Bahkan dalam proses peradilan, Tom tidak terbukti menerima keuntungan dari dugaan tindak pidana korupsi yang dituduhkan kepadanya. Serta dalam kasus Tom Lembong tidak adanya Mens Rea (Niat Jahat).
“Seyogiaya, kasus Tom Lembong haruslah diputus bebas, putusan Bebas menegaskan jika Tom tidak melakukan tindak pidana. LBH Medan menilai jika upaya hukum Banding yang dilakukan Tom Lembong merupakan langkah yang tepat dan sudah sepatutnya diputus bebas (Vrijpraak). Atas putusan tersebut negara harus membersihkan nama baik Tom Lembong dan keluarganya yang teribas dalam kasus a quo. Bukan malah memberikan Abolisi,” katanya.
2. Kasus Tom Lembong dinilai sebagai bentuk kriminalisasi dan politisasi hukum

LBH Medan juga menilai bahwa kasus Tom Lembong tidak lebih dari bentuk kriminalisasi dan politisasi hukum. Kebijakan impor gula yang dia ambil saat menjabat sebagai Menteri Perdagangan dinilai adalah bagian dari tugas dan tanggung jawabnya sebagai pejabat negara.
“Tuduhan melanggar pasal 2 UU Tipikor jelas merupakan kriminalisasi.

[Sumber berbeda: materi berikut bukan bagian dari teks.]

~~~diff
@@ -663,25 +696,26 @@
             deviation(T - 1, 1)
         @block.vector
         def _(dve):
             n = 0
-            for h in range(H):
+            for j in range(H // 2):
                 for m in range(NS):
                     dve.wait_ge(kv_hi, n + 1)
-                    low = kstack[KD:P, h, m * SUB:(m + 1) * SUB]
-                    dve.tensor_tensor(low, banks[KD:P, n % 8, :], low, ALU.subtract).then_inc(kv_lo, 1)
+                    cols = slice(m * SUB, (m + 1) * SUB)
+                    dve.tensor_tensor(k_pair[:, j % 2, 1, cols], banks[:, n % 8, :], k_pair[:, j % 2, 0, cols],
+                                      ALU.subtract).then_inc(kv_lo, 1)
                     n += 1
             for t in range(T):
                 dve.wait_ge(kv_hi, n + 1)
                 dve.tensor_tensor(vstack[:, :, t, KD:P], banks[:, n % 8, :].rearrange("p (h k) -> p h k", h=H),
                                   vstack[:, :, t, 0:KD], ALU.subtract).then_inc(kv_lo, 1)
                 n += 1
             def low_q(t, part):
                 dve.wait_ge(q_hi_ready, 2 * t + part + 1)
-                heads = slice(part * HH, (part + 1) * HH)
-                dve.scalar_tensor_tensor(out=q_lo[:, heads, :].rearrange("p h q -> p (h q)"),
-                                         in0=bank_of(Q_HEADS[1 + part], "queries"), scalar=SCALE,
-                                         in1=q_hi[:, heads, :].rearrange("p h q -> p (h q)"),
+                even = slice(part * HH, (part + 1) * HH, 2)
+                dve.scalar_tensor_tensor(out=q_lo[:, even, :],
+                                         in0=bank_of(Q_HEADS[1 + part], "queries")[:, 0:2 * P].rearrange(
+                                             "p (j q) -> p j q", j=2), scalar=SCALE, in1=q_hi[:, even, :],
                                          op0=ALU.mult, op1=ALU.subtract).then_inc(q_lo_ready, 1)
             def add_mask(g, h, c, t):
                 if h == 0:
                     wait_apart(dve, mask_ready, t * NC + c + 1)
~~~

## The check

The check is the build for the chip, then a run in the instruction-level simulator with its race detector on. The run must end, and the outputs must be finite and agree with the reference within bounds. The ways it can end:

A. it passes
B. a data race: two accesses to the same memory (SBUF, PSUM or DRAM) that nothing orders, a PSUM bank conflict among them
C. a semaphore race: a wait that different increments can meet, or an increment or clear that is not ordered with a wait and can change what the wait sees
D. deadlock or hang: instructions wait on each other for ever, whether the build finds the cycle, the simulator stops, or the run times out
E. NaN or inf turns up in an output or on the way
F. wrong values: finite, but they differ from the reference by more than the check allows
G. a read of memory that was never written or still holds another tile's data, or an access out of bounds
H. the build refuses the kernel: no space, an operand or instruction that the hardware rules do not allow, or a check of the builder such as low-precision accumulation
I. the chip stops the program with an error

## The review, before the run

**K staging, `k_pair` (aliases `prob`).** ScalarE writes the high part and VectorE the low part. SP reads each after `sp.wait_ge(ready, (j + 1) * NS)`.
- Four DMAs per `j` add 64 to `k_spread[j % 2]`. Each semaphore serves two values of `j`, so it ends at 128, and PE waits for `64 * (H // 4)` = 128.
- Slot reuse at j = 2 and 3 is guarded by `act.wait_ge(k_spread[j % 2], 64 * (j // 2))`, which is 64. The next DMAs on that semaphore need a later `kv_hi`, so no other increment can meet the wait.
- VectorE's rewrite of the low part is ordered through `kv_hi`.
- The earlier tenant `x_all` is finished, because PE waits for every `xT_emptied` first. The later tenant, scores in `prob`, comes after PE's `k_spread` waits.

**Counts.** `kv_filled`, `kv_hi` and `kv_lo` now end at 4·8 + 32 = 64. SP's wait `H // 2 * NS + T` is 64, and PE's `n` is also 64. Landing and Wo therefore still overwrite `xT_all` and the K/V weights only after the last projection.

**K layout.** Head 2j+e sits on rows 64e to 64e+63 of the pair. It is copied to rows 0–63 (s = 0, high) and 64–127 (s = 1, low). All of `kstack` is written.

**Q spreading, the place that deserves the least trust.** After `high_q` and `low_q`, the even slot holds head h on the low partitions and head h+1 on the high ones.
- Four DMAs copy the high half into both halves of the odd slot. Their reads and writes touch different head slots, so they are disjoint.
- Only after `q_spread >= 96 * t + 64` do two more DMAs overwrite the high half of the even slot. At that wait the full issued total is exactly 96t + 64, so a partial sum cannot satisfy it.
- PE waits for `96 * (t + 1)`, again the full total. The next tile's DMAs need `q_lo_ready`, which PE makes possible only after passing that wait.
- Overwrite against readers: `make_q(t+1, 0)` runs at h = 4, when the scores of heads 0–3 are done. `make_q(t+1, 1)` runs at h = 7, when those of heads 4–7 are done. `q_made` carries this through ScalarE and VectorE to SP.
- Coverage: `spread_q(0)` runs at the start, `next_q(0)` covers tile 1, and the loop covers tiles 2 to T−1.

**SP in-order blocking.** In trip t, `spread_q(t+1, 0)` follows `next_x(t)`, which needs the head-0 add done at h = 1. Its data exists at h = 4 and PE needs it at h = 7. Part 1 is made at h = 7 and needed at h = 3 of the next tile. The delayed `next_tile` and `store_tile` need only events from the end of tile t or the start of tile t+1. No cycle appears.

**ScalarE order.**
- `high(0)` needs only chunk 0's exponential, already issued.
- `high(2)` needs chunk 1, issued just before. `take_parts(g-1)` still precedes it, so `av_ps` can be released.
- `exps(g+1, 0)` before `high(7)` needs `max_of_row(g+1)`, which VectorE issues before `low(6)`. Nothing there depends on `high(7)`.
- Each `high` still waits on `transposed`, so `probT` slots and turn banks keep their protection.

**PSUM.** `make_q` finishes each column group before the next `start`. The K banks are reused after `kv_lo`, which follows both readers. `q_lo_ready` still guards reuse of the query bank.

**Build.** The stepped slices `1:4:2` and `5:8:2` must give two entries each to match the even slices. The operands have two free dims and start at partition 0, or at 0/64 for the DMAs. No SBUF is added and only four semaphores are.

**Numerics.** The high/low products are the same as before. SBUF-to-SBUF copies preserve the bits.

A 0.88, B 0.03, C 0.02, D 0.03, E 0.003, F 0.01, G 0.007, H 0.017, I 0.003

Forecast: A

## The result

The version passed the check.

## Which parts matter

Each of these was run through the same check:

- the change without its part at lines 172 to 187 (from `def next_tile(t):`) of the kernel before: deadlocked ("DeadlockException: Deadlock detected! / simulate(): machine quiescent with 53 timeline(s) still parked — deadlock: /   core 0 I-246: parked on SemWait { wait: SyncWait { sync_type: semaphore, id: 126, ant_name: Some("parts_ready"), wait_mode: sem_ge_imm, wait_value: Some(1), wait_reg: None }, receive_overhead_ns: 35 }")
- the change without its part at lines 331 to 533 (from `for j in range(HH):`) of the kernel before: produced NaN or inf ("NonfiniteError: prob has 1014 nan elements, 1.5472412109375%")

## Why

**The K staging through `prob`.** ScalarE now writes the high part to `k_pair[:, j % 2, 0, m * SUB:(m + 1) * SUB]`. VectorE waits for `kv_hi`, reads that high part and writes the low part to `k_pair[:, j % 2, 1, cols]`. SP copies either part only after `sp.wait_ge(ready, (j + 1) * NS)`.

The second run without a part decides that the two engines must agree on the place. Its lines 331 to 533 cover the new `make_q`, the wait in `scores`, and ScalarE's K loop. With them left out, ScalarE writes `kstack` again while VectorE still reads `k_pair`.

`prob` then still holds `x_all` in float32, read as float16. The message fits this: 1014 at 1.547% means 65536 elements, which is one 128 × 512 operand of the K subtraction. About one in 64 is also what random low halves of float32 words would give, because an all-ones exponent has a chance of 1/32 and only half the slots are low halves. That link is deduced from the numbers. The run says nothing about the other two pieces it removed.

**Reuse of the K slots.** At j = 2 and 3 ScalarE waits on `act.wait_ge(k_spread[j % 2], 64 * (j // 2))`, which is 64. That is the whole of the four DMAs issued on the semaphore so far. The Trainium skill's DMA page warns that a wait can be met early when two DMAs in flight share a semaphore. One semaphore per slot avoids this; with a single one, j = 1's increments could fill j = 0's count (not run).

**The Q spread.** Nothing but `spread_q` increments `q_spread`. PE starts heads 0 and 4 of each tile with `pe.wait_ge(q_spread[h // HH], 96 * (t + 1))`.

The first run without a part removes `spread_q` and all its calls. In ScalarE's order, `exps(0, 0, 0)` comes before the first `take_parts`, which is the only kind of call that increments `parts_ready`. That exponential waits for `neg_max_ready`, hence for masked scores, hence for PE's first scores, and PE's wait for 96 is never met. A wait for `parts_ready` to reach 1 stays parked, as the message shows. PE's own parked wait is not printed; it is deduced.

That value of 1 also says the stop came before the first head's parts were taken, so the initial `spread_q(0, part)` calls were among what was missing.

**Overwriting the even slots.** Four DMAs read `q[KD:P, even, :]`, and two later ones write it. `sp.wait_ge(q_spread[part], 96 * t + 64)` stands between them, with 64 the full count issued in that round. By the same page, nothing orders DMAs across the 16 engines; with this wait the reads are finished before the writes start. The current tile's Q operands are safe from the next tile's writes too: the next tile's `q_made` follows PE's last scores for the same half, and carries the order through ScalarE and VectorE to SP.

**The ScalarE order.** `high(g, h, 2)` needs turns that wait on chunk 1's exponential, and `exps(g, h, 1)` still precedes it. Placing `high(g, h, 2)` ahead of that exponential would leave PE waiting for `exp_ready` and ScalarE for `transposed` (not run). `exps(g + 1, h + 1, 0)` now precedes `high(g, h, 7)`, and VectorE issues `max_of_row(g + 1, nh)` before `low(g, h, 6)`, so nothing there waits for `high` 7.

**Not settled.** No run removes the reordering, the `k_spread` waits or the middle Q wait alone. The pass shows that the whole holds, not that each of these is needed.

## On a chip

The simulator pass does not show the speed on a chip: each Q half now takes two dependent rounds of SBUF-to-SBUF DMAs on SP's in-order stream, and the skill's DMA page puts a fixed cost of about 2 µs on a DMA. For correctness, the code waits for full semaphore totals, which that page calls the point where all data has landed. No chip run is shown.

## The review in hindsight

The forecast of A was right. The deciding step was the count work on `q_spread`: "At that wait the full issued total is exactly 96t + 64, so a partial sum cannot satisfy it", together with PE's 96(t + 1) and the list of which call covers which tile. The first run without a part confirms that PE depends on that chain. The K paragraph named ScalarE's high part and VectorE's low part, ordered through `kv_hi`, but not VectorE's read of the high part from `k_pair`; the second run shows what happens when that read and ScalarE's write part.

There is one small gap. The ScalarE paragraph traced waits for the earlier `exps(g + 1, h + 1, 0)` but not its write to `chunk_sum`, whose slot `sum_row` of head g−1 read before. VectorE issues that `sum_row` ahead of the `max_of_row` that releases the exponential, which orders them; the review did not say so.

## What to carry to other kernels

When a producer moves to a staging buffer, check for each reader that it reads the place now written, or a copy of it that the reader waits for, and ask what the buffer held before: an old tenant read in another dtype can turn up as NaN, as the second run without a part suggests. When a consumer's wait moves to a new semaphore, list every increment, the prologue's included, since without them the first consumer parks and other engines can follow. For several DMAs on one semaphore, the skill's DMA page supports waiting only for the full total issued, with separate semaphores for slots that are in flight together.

Hukum telah digunakan sebagai alat politik untuk menyingkirkan lawan,” kata Irvan.
3. Perlu evaluasi terhadap aparat penegak hukum dan perlindungan HAM

Pemberian abolisi ini, menurut LBH Medan, seharusnya menjadi alarm bagi Presiden Prabowo Subianto untuk mengevaluasi kinerja Kejaksaan Agung dan Mahkamah Agung. Apalagi, kasus ini telah memicu polemik publik luas.
“Presiden sebagai penanggung jawab tertinggi harus mengevaluasi kinerja aparat penegak hukum agar penegakan hukum tidak ugal-ugalan,” ungkapnya.
Selain melanggar prinsip keadilan, LBH juga menilai tindakan terhadap Tom Lembong melanggar HAM, termasuk hak atas kebebasan dan perlakuan setara di depan hukum, sebagaimana dijamin dalam UUD 1945 dan berbagai instrumen internasional.